WHAT THE EXERCISE ASKS: Transcribe only the lines between the first line of the records and the line containing "cond_rep_s ada_mm ada_s", inclusive, exactly as written.

RECORDS PROVIDED:
.....

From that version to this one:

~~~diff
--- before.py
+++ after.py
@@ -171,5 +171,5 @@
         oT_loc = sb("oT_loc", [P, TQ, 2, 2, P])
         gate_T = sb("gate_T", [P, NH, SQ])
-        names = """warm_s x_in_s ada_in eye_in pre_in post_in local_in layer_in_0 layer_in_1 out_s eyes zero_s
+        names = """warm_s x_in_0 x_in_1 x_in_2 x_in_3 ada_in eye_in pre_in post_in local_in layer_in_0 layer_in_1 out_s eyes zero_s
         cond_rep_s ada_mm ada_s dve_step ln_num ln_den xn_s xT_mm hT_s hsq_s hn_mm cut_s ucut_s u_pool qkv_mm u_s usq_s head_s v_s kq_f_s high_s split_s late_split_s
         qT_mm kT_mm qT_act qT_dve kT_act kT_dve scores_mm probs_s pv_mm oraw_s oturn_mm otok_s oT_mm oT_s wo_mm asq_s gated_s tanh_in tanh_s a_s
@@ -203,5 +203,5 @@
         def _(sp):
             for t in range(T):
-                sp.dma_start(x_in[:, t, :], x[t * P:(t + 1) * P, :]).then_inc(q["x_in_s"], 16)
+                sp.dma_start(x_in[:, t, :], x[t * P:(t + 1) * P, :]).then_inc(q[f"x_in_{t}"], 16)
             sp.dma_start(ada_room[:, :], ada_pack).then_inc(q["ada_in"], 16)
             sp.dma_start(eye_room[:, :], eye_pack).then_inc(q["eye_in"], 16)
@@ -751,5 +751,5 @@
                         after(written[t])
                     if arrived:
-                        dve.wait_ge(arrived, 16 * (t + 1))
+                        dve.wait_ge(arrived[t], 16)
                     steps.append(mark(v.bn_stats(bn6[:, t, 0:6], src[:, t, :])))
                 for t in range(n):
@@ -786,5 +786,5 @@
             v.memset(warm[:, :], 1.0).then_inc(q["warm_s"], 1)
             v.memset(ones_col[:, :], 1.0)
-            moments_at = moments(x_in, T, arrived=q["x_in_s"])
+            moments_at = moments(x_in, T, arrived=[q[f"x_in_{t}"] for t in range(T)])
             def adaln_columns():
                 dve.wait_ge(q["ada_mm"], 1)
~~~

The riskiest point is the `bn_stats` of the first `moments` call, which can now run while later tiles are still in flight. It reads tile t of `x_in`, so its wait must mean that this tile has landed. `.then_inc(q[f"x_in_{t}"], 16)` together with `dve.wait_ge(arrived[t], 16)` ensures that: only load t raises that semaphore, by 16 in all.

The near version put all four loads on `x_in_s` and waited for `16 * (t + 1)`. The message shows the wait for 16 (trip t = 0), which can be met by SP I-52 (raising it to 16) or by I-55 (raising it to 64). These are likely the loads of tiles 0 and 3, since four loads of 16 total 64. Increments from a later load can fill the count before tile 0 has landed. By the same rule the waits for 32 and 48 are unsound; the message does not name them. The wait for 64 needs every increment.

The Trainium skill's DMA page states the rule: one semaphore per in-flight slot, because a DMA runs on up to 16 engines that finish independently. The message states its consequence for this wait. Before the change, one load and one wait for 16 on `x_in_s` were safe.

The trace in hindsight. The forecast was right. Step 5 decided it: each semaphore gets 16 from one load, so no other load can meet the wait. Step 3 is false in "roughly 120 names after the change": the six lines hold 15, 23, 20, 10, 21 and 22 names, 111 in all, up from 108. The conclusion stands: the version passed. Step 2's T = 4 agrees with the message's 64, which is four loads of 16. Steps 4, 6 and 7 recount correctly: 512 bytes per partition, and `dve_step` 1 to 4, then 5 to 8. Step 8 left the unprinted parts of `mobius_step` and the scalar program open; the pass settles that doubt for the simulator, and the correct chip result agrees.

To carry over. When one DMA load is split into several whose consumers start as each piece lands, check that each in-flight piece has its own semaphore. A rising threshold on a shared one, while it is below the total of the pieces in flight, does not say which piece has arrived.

.....

RESULT:
From that version to this one:

~~~diff
--- before.py
+++ after.py
@@ -171,5 +171,5 @@
         oT_loc = sb("oT_loc", [P, TQ, 2, 2, P])
         gate_T = sb("gate_T", [P, NH, SQ])
-        names = """warm_s x_in_s ada_in eye_in pre_in post_in local_in layer_in_0 layer_in_1 out_s eyes zero_s
+        names = """warm_s x_in_0 x_in_1 x_in_2 x_in_3 ada_in eye_in pre_in post_in local_in layer_in_0 layer_in_1 out_s eyes zero_s
         cond_rep_s ada_mm ada_s dve_step ln_num ln_den xn_s xT_mm hT_s hsq_s hn_mm cut_s ucut_s u_pool qkv_mm u_s usq_s head_s v_s kq_f_s high_s split_s late_split_s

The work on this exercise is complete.